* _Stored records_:
++++++++++
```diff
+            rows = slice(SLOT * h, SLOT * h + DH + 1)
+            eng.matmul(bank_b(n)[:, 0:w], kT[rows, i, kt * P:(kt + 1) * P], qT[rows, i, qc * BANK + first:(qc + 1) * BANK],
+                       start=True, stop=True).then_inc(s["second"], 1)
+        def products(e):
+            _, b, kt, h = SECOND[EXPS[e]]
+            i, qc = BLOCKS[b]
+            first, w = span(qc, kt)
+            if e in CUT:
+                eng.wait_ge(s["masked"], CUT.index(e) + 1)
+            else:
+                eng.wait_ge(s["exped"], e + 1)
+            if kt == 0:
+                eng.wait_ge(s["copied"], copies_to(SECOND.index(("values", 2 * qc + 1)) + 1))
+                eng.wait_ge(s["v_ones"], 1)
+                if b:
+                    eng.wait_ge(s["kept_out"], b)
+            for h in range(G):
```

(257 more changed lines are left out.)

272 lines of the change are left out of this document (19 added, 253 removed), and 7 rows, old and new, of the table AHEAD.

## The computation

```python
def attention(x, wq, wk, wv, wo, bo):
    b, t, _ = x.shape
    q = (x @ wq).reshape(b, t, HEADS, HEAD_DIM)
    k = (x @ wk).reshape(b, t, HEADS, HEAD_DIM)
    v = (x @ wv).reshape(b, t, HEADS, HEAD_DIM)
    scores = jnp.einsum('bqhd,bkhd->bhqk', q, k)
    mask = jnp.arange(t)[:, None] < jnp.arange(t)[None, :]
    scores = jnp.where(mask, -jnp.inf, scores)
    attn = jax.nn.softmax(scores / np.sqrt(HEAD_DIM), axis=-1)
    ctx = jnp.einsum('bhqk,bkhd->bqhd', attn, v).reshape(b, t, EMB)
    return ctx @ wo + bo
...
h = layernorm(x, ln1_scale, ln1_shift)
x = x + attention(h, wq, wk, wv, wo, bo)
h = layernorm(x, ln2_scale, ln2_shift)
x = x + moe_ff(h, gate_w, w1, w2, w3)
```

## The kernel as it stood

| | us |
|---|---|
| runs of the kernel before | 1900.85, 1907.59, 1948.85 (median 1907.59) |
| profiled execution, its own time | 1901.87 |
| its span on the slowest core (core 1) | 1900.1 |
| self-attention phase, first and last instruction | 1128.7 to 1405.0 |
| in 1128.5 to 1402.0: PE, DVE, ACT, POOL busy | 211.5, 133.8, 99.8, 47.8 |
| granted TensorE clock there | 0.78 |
++++++++++
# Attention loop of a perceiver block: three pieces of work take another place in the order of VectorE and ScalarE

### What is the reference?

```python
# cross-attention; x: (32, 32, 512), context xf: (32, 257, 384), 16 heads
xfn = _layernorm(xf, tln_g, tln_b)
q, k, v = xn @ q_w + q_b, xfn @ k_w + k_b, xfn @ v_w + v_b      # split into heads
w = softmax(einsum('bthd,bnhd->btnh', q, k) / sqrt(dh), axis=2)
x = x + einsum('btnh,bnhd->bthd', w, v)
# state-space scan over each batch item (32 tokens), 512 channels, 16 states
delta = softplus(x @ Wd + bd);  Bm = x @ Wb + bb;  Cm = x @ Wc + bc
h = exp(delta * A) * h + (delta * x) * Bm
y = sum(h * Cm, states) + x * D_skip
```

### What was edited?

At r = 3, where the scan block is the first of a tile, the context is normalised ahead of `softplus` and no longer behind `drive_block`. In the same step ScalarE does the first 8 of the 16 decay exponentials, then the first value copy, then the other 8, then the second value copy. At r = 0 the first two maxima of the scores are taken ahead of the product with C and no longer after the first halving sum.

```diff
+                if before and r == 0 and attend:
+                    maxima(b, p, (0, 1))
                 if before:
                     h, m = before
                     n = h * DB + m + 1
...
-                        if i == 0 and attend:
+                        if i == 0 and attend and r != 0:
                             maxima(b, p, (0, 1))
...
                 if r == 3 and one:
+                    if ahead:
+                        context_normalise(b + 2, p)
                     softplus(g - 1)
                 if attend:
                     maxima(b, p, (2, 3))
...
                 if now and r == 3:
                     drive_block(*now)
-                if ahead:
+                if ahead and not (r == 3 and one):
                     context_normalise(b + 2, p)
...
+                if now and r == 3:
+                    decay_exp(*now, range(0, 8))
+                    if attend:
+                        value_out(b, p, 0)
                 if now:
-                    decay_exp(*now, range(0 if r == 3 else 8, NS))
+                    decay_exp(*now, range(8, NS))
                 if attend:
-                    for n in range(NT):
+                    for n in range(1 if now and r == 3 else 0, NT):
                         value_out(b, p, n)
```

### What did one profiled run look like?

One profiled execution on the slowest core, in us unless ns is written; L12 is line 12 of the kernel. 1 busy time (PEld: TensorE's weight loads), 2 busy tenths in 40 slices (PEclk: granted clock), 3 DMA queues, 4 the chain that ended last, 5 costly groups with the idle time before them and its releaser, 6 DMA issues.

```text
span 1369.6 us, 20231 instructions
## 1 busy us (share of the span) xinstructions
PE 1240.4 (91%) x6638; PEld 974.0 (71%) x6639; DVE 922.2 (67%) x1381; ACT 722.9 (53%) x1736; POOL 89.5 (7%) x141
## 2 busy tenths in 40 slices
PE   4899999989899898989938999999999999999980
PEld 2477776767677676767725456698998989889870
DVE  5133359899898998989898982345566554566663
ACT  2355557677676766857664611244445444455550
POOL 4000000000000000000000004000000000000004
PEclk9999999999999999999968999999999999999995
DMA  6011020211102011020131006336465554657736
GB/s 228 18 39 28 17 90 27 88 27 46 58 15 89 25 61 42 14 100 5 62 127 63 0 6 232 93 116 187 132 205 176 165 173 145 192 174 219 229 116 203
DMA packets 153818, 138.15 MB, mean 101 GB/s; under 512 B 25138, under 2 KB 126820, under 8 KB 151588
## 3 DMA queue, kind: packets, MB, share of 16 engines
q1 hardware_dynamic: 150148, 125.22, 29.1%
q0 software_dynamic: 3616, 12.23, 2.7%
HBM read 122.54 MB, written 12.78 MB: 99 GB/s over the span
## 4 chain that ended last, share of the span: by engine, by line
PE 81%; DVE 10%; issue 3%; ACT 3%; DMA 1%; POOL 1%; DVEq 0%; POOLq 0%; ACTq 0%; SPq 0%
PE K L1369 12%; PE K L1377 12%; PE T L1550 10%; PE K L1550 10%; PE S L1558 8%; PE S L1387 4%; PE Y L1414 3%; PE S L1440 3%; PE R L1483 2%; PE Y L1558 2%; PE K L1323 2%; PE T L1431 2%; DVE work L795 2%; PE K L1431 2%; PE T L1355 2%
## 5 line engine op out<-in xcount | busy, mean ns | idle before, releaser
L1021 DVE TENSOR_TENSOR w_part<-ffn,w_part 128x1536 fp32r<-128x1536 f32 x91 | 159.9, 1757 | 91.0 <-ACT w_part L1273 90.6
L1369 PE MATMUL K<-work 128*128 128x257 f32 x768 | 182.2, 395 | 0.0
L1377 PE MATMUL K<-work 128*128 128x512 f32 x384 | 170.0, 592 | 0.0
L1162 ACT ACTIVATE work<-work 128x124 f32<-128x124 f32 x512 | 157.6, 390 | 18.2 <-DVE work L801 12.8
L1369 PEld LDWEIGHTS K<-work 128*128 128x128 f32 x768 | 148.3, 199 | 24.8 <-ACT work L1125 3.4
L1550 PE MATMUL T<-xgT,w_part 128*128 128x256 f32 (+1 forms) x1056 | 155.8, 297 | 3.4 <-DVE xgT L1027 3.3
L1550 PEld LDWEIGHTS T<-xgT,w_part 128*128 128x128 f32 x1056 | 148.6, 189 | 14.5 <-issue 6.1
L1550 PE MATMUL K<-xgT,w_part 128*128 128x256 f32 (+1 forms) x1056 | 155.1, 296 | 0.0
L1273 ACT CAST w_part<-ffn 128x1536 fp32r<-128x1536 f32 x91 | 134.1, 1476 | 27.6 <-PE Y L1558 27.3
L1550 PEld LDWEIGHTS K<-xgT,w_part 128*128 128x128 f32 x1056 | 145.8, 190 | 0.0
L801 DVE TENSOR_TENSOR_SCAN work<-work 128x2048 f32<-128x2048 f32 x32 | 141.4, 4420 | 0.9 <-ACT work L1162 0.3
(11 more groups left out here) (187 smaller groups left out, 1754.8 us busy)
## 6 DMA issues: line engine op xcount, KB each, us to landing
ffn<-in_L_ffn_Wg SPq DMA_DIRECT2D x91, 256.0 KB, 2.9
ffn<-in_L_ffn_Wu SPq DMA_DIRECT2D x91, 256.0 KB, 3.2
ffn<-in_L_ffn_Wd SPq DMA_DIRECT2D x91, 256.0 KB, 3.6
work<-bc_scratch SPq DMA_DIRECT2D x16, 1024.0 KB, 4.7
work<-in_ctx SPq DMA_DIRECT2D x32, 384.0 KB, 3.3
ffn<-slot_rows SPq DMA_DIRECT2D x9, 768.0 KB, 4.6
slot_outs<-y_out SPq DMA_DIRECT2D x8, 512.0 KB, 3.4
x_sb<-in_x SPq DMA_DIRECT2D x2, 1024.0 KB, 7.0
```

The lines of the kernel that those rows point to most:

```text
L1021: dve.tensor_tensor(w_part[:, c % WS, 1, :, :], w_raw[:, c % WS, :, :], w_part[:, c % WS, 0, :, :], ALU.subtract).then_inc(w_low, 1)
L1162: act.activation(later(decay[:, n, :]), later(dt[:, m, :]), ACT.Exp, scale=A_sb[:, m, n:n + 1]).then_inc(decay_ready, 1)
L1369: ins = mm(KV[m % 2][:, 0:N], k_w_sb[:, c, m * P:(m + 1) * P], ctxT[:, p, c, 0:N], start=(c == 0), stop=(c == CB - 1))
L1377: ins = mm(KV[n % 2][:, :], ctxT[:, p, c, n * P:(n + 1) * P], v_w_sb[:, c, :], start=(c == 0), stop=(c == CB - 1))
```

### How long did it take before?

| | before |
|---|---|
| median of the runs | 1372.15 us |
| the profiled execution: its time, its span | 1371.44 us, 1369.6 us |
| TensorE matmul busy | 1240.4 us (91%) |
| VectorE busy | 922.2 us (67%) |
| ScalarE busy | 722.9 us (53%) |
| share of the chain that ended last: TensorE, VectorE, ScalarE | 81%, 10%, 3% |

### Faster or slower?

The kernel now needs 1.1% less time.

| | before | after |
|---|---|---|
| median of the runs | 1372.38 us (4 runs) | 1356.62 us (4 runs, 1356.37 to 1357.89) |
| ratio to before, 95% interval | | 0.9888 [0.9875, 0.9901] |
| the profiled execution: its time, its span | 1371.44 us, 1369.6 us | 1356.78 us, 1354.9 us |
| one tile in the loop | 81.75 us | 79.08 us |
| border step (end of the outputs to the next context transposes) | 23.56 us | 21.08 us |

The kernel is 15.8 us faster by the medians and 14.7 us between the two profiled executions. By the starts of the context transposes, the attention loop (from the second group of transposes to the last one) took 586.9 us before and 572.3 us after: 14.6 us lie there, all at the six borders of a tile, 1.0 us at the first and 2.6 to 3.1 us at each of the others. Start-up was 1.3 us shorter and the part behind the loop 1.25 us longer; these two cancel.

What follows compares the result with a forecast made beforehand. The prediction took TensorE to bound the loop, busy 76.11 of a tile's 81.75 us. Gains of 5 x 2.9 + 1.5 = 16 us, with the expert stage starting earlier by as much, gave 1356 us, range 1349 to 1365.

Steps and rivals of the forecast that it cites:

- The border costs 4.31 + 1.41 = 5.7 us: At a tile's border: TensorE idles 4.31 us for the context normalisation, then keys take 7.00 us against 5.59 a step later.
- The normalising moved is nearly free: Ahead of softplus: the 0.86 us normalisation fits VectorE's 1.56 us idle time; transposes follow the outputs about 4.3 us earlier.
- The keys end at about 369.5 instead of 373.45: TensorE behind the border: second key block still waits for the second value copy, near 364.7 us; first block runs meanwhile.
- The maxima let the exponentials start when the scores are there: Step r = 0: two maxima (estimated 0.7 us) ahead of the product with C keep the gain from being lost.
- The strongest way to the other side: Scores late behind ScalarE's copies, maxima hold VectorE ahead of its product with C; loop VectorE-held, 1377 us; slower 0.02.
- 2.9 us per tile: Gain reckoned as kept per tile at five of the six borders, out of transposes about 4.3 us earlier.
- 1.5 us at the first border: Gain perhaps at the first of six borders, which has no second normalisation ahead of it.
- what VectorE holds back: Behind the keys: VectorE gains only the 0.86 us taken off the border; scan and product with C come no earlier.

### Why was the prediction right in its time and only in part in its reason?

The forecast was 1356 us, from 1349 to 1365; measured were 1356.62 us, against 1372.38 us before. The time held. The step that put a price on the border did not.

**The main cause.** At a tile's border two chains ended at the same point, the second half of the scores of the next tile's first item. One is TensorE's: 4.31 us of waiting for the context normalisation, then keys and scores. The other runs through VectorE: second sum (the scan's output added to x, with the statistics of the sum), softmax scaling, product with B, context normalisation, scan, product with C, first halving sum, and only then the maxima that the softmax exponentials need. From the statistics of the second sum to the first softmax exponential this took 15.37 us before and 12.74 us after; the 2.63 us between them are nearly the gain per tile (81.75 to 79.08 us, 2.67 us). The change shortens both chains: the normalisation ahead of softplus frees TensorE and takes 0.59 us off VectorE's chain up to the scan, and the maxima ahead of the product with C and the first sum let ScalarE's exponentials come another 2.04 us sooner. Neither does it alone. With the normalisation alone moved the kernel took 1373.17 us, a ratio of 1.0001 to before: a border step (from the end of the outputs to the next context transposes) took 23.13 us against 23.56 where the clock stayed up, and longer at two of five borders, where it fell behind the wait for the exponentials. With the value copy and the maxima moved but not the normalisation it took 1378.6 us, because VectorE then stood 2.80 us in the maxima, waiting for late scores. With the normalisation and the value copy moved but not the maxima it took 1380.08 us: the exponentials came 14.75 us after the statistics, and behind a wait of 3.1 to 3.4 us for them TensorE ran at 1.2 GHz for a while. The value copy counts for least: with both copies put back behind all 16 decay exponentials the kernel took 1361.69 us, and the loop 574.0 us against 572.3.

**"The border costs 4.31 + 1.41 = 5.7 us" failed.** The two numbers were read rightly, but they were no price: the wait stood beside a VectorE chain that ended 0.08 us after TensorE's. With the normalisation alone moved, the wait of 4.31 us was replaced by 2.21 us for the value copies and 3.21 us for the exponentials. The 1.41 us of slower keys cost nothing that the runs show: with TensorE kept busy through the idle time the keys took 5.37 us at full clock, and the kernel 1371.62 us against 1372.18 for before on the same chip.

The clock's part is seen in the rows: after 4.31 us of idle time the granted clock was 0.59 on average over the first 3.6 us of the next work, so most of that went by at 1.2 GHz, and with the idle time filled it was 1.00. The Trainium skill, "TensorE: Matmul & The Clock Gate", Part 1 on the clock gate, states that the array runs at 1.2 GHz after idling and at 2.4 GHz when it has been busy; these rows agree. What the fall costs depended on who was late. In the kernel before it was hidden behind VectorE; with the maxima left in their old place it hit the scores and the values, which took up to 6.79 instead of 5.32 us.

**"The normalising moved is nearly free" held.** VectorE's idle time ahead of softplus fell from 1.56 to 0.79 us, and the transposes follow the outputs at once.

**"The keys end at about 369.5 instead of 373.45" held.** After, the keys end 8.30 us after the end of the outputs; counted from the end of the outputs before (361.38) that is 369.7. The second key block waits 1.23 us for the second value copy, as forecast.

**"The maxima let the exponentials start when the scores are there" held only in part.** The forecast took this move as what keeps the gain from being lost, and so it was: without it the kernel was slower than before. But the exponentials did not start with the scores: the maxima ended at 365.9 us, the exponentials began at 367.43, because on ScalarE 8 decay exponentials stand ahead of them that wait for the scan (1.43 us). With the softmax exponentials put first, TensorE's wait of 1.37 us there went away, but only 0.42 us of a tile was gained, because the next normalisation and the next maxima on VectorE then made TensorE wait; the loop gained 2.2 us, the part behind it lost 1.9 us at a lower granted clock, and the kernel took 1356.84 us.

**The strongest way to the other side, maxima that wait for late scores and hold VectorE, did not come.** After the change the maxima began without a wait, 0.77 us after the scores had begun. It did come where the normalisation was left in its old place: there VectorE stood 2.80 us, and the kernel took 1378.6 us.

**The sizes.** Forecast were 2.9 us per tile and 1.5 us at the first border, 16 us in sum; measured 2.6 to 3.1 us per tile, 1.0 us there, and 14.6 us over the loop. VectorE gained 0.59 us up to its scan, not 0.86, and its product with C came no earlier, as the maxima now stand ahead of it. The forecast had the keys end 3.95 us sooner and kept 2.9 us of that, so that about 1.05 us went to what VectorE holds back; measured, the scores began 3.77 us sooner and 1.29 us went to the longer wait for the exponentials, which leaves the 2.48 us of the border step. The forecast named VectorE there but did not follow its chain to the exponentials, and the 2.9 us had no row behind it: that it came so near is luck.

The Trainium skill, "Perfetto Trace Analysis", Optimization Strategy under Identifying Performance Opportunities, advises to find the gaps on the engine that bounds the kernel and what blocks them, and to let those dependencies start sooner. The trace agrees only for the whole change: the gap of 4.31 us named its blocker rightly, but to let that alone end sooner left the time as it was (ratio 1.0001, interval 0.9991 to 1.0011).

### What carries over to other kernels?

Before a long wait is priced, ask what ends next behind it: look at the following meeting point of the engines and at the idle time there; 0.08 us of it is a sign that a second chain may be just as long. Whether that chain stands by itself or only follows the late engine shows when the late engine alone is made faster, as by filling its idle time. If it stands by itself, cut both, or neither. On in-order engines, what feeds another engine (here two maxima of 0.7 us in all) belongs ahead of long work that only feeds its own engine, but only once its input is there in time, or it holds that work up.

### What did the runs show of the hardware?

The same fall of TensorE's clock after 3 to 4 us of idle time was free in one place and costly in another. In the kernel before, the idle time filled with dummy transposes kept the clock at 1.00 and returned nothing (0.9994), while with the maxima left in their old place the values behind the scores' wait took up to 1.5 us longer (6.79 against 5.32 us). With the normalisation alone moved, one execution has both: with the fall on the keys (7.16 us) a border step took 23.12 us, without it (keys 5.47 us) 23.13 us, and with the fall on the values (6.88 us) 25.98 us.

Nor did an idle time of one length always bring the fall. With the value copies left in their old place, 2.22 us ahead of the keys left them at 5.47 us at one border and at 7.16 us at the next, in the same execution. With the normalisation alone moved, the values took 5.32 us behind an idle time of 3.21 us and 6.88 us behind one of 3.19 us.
++++++++++
* _Activity_: For the string "axis", report how many lines of the records contain it, giving the number only.

* _Written solution_: 2